◆ **WORK TASK**:
Once you have read the listing, print all of it word for word.
-- Opening Marker --
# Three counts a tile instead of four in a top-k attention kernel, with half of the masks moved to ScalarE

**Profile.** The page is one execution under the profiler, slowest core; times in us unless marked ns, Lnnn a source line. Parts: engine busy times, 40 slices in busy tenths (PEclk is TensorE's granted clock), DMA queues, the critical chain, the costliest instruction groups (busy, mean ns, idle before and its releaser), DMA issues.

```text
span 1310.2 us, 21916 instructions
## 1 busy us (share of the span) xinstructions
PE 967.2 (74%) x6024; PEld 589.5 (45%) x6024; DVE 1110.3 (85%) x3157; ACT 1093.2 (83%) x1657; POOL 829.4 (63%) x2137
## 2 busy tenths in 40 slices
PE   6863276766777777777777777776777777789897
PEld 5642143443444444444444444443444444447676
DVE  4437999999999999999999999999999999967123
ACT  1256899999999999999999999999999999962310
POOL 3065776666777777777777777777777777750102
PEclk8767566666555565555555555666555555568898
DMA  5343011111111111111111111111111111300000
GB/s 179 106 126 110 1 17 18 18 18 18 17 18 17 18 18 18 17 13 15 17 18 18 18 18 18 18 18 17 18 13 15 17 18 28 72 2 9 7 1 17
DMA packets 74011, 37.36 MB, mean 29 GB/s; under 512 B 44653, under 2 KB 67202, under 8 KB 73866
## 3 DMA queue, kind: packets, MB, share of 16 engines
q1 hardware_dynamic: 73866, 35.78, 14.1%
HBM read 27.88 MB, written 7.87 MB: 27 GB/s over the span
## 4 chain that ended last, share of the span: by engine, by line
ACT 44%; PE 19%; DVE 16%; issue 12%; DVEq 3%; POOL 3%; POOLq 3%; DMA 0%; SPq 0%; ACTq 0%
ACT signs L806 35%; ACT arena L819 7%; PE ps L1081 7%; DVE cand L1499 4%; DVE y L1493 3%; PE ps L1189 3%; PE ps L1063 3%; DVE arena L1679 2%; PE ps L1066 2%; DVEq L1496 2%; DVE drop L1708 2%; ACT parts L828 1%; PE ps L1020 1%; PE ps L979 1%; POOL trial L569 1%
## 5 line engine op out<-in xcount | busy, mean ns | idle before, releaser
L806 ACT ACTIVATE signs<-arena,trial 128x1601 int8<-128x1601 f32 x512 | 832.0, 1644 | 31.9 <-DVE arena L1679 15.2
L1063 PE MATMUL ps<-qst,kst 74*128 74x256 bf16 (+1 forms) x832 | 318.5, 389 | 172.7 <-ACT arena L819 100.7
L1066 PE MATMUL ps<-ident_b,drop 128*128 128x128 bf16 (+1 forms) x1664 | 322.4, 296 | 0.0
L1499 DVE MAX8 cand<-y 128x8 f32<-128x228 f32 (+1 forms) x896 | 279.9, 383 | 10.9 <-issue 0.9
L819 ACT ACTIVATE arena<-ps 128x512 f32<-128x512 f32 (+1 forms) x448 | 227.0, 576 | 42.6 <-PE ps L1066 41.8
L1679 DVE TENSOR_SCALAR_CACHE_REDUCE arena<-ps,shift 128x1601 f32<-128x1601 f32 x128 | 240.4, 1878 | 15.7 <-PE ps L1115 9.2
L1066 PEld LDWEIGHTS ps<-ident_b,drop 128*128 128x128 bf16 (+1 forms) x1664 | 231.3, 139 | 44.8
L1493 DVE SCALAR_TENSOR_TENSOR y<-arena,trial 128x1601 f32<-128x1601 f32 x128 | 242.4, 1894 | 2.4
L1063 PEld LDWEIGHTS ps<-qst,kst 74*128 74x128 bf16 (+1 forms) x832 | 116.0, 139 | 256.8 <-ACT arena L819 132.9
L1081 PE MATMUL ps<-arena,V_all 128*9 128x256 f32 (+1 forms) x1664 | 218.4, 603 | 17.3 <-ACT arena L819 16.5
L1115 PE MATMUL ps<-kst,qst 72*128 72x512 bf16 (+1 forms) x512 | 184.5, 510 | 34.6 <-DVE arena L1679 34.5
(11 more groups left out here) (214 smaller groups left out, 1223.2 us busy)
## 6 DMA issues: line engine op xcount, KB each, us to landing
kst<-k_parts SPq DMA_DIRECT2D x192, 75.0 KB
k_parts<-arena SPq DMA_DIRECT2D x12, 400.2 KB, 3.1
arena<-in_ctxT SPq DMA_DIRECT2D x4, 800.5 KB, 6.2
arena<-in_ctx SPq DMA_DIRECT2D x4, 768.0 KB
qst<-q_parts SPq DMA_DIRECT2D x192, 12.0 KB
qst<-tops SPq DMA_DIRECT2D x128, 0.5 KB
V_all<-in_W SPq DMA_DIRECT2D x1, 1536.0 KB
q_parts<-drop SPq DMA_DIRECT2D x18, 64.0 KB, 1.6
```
-- Closing Marker --
◆ **FINAL ANSWER**:
# Three counts a tile instead of four in a top-k attention kernel, with half of the masks moved to ScalarE

**Profile.** The page is one execution under the profiler, slowest core; times in us unless marked ns, Lnnn a source line. Parts: engine busy times, 40 slices in busy tenths (PEclk is TensorE's granted clock), DMA queues, the critical chain, the costliest instruction groups (busy, mean ns, idle before and its releaser), DMA issues.

```text
span 1310.2 us, 21916 instructions
## 1 busy us (share of the span) xinstructions
PE 967.2 (74%) x6024; PEld 589.5 (45%) x6024; DVE 1110.3 (85%) x3157; ACT 1093.2 (83%) x1657; POOL 829.4 (63%) x2137
## 2 busy tenths in 40 slices
PE   6863276766777777777777777776777777789897
PEld 5642143443444444444444444443444444447676
DVE  4437999999999999999999999999999999967123
ACT  1256899999999999999999999999999999962310
POOL 3065776666777777777777777777777777750102
PEclk8767566666555565555555555666555555568898
DMA  5343011111111111111111111111111111300000
GB/s 179 106 126 110 1 17 18 18 18 18 17 18 17 18 18 18 17 13 15 17 18 18 18 18 18 18 18 17 18 13 15 17 18 28 72 2 9 7 1 17
DMA packets 74011, 37.36 MB, mean 29 GB/s; under 512 B 44653, under 2 KB 67202, under 8 KB 73866
## 3 DMA queue, kind: packets, MB, share of 16 engines
q1 hardware_dynamic: 73866, 35.78, 14.1%
HBM read 27.88 MB, written 7.87 MB: 27 GB/s over the span
## 4 chain that ended last, share of the span: by engine, by line
ACT 44%; PE 19%; DVE 16%; issue 12%; DVEq 3%; POOL 3%; POOLq 3%; DMA 0%; SPq 0%; ACTq 0%
ACT signs L806 35%; ACT arena L819 7%; PE ps L1081 7%; DVE cand L1499 4%; DVE y L1493 3%; PE ps L1189 3%; PE ps L1063 3%; DVE arena L1679 2%; PE ps L1066 2%; DVEq L1496 2%; DVE drop L1708 2%; ACT parts L828 1%; PE ps L1020 1%; PE ps L979 1%; POOL trial L569 1%
## 5 line engine op out<-in xcount | busy, mean ns | idle before, releaser
L806 ACT ACTIVATE signs<-arena,trial 128x1601 int8<-128x1601 f32 x512 | 832.0, 1644 | 31.9 <-DVE arena L1679 15.2
L1063 PE MATMUL ps<-qst,kst 74*128 74x256 bf16 (+1 forms) x832 | 318.5, 389 | 172.7 <-ACT arena L819 100.7
L1066 PE MATMUL ps<-ident_b,drop 128*128 128x128 bf16 (+1 forms) x1664 | 322.4, 296 | 0.0
L1499 DVE MAX8 cand<-y 128x8 f32<-128x228 f32 (+1 forms) x896 | 279.9, 383 | 10.9 <-issue 0.9
L819 ACT ACTIVATE arena<-ps 128x512 f32<-128x512 f32 (+1 forms) x448 | 227.0, 576 | 42.6 <-PE ps L1066 41.8
L1679 DVE TENSOR_SCALAR_CACHE_REDUCE arena<-ps,shift 128x1601 f32<-128x1601 f32 x128 | 240.4, 1878 | 15.7 <-PE ps L1115 9.2
L1066 PEld LDWEIGHTS ps<-ident_b,drop 128*128 128x128 bf16 (+1 forms) x1664 | 231.3, 139 | 44.8
L1493 DVE SCALAR_TENSOR_TENSOR y<-arena,trial 128x1601 f32<-128x1601 f32 x128 | 242.4, 1894 | 2.4
L1063 PEld LDWEIGHTS ps<-qst,kst 74*128 74x128 bf16 (+1 forms) x832 | 116.0, 139 | 256.8 <-ACT arena L819 132.9
L1081 PE MATMUL ps<-arena,V_all 128*9 128x256 f32 (+1 forms) x1664 | 218.4, 603 | 17.3 <-ACT arena L819 16.5
L1115 PE MATMUL ps<-kst,qst 72*128 72x512 bf16 (+1 forms) x512 | 184.5, 510 | 34.6 <-DVE arena L1679 34.5
(11 more groups left out here) (214 smaller groups left out, 1223.2 us busy)
## 6 DMA issues: line engine op xcount, KB each, us to landing
kst<-k_parts SPq DMA_DIRECT2D x192, 75.0 KB
k_parts<-arena SPq DMA_DIRECT2D x12, 400.2 KB, 3.1
arena<-in_ctxT SPq DMA_DIRECT2D x4, 800.5 KB, 6.2
arena<-in_ctx SPq DMA_DIRECT2D x4, 768.0 KB
qst<-q_parts SPq DMA_DIRECT2D x192, 12.0 KB
qst<-tops SPq DMA_DIRECT2D x128, 0.5 KB
V_all<-in_W SPq DMA_DIRECT2D x1, 1536.0 KB
q_parts<-drop SPq DMA_DIRECT2D x18, 64.0 KB, 1.6
```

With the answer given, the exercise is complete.